INSTRUCTIONS TO FOLLOW
Only lines below containing the string "returns" should be counted; please give that count by itself.

Stored items:
=-=-=

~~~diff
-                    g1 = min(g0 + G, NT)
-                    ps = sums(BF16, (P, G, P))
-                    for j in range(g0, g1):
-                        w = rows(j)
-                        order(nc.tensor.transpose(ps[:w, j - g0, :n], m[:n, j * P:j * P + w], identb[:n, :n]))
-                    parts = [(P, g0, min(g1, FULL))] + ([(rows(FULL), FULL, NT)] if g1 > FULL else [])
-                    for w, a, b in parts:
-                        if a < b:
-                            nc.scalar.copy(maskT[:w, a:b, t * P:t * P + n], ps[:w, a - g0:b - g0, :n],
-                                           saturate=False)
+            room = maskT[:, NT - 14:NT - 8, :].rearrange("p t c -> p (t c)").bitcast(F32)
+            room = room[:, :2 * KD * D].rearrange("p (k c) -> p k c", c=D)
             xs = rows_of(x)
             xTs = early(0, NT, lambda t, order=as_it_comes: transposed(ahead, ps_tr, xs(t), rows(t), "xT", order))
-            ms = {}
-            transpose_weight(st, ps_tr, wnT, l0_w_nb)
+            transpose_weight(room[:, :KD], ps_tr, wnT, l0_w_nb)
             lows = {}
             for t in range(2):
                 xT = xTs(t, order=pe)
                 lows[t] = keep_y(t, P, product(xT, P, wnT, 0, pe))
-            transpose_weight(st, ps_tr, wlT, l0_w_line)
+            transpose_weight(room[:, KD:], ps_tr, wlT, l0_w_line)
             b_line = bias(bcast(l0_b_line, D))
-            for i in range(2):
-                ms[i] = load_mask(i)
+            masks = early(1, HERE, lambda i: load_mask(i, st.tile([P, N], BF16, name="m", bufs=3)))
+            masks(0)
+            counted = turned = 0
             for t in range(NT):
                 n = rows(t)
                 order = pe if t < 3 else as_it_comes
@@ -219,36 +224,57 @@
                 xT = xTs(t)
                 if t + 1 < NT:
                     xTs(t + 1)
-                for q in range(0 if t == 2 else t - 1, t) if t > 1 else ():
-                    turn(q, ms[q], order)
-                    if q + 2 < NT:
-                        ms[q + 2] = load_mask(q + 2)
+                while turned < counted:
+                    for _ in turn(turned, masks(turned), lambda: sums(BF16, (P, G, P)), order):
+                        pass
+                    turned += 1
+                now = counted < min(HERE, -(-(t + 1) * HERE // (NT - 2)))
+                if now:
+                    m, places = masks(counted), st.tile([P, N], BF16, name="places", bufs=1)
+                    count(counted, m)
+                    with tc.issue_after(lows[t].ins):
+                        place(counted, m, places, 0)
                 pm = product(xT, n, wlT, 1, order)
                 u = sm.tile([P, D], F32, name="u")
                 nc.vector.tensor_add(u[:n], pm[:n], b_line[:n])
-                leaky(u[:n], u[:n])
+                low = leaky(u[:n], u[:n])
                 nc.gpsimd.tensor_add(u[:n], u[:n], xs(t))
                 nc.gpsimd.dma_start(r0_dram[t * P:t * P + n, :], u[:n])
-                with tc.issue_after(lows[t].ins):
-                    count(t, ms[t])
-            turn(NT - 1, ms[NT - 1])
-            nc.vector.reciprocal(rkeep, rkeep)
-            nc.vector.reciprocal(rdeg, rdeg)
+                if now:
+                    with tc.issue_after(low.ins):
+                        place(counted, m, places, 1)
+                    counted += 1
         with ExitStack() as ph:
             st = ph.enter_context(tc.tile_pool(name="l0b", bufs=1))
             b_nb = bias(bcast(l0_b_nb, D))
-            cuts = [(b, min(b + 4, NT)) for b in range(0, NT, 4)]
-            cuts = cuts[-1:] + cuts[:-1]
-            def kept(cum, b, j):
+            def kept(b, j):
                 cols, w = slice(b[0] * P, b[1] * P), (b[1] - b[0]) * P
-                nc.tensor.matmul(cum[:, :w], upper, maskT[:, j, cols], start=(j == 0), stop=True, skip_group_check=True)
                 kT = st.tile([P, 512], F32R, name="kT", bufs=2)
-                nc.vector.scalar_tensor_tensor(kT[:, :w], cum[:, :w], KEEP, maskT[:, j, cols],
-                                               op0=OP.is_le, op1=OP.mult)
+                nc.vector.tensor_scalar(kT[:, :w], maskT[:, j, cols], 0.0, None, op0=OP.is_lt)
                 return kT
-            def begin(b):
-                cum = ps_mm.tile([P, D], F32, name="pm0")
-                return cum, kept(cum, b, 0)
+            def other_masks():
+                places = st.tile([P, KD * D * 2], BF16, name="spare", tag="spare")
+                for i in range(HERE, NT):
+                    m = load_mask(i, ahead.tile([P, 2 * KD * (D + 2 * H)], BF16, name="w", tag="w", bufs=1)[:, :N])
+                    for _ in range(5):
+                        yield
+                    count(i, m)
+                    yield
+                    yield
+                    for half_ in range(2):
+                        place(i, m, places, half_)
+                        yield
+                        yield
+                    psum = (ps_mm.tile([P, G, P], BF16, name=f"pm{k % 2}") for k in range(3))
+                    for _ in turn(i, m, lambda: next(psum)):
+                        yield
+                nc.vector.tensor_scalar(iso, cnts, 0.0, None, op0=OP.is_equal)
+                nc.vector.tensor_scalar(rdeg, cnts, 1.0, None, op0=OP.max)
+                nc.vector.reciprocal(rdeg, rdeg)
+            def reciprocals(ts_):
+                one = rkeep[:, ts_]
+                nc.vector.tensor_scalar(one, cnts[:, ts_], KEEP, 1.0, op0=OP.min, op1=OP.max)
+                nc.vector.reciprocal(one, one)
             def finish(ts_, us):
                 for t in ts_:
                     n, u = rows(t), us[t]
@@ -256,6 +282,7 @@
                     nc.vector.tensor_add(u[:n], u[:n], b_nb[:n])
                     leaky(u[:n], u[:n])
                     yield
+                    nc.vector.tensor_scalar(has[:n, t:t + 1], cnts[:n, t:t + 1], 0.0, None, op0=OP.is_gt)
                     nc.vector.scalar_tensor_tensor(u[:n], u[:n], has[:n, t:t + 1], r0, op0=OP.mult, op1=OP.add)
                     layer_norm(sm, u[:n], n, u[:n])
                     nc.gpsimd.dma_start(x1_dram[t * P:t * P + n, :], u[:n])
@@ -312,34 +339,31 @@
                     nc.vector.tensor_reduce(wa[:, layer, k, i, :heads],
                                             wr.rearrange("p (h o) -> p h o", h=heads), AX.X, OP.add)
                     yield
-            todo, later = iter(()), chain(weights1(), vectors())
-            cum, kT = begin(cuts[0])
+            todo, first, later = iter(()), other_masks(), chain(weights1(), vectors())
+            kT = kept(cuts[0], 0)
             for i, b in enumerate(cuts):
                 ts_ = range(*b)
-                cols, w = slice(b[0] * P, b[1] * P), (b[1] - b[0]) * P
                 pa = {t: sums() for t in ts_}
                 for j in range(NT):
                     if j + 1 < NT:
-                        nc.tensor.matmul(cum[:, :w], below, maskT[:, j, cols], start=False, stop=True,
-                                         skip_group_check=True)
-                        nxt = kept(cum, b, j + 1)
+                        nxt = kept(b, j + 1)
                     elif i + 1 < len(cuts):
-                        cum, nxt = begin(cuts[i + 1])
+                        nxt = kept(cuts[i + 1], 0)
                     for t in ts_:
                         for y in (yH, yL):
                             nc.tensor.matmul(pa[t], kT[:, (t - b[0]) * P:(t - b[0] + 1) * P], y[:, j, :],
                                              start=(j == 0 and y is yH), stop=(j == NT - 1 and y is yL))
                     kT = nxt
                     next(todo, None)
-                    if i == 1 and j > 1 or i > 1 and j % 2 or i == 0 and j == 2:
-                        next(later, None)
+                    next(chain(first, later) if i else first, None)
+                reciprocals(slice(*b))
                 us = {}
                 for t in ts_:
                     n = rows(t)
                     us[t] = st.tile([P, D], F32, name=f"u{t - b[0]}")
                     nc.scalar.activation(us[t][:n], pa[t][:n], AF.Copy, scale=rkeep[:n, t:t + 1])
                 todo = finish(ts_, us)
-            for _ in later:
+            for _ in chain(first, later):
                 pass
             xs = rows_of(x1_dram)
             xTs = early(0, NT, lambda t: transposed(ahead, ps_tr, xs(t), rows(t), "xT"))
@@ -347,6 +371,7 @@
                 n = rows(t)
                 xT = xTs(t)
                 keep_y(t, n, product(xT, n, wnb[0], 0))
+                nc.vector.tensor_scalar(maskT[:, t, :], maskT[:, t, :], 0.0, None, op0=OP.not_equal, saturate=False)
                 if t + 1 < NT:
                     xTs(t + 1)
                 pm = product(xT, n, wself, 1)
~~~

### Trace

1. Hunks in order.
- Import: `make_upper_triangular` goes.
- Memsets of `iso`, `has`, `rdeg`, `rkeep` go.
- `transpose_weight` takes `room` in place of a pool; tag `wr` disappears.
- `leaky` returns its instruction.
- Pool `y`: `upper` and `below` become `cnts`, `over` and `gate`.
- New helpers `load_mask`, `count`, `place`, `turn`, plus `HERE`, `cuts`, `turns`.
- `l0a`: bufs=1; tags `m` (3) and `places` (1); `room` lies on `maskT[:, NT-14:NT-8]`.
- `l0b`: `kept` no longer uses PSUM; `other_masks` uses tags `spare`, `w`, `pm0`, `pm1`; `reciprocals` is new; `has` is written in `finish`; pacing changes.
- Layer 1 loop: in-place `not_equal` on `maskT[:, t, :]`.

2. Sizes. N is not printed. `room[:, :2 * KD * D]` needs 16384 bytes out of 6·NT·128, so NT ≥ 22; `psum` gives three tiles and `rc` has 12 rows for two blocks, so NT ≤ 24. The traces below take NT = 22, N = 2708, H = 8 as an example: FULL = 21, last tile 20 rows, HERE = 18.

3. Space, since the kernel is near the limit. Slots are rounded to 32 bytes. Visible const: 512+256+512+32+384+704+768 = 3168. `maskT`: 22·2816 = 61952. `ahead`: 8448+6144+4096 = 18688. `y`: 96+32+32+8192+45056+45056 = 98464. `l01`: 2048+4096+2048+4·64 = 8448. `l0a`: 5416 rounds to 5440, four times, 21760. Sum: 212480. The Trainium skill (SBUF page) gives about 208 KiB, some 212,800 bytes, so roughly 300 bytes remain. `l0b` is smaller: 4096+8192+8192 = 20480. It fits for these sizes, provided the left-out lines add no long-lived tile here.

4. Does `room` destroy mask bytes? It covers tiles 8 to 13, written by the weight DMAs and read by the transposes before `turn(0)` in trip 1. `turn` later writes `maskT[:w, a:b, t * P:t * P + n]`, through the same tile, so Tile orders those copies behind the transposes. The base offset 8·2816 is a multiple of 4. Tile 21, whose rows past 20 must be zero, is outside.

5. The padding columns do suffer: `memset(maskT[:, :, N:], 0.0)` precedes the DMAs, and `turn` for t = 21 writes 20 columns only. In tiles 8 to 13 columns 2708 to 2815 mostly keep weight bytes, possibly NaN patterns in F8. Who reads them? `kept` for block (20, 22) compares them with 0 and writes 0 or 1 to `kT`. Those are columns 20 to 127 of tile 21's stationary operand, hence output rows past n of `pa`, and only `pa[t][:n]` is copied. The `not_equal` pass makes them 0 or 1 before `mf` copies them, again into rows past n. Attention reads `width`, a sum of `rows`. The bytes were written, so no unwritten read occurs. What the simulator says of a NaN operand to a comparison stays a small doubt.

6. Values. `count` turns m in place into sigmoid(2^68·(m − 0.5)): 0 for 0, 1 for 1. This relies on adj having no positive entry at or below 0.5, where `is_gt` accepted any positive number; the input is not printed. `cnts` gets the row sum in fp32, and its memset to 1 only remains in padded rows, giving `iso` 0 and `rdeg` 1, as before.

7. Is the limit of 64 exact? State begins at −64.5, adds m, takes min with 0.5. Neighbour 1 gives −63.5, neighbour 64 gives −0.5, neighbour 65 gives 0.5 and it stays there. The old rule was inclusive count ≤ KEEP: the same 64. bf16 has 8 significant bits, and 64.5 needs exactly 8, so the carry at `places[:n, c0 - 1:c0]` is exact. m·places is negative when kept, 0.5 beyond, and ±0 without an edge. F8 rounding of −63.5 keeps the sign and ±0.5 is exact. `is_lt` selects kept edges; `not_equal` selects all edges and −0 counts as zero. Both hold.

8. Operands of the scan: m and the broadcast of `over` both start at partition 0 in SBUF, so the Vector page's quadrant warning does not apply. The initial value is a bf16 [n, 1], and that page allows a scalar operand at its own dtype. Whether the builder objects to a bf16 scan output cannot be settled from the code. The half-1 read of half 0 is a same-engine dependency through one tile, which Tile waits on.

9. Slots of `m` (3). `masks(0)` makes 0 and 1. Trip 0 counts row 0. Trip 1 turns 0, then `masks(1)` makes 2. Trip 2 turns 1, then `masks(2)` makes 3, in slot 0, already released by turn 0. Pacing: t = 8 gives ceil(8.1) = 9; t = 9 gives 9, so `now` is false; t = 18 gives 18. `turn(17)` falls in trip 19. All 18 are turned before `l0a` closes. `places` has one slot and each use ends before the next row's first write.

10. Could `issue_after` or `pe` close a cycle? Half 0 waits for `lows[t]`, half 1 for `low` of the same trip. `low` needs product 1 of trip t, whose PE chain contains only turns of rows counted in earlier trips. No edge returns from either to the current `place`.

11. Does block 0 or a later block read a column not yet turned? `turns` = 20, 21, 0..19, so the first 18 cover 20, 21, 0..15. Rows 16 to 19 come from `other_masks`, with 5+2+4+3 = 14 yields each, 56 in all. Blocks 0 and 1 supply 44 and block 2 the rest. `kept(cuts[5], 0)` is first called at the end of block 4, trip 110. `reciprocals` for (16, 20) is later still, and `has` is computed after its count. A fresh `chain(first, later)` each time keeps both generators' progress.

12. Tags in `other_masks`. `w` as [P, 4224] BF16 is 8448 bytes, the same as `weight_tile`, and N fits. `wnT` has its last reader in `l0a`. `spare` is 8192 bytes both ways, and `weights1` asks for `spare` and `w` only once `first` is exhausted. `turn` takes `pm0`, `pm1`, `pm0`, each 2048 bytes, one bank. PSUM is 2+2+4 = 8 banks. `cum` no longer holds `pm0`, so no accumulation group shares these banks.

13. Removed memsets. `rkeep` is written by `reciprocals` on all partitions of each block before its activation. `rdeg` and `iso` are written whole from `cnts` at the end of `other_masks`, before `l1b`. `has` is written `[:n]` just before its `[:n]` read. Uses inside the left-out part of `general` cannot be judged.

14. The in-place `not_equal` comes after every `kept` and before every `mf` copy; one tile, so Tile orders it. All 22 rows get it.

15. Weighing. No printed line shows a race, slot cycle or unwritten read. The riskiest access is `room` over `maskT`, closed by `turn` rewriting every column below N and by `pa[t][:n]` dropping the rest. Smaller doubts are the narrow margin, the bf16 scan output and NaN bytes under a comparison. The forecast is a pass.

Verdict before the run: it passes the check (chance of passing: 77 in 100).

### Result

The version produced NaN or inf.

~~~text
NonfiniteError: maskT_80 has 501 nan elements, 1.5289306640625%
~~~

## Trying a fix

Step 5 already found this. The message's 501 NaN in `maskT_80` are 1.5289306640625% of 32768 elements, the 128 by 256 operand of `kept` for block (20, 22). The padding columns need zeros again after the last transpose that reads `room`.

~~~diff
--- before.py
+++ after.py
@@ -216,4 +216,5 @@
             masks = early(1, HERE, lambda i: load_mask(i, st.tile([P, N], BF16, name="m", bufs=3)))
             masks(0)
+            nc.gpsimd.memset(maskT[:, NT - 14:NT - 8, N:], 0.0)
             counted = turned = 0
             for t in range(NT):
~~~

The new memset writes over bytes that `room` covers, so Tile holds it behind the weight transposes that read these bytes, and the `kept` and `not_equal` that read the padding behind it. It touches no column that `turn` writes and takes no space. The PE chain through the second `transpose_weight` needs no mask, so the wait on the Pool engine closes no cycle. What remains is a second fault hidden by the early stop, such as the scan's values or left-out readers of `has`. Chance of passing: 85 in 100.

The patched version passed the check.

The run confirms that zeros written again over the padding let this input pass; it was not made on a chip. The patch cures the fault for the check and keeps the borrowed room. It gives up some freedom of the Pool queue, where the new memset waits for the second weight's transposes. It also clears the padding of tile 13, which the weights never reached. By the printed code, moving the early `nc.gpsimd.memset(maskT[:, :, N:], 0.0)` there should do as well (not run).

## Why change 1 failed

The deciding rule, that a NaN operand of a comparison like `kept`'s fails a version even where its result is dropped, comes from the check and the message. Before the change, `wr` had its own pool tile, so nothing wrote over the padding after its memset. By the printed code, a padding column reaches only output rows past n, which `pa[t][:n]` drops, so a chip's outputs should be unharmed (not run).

=-=-=

SOLUTION TO THIS PROBLEM
2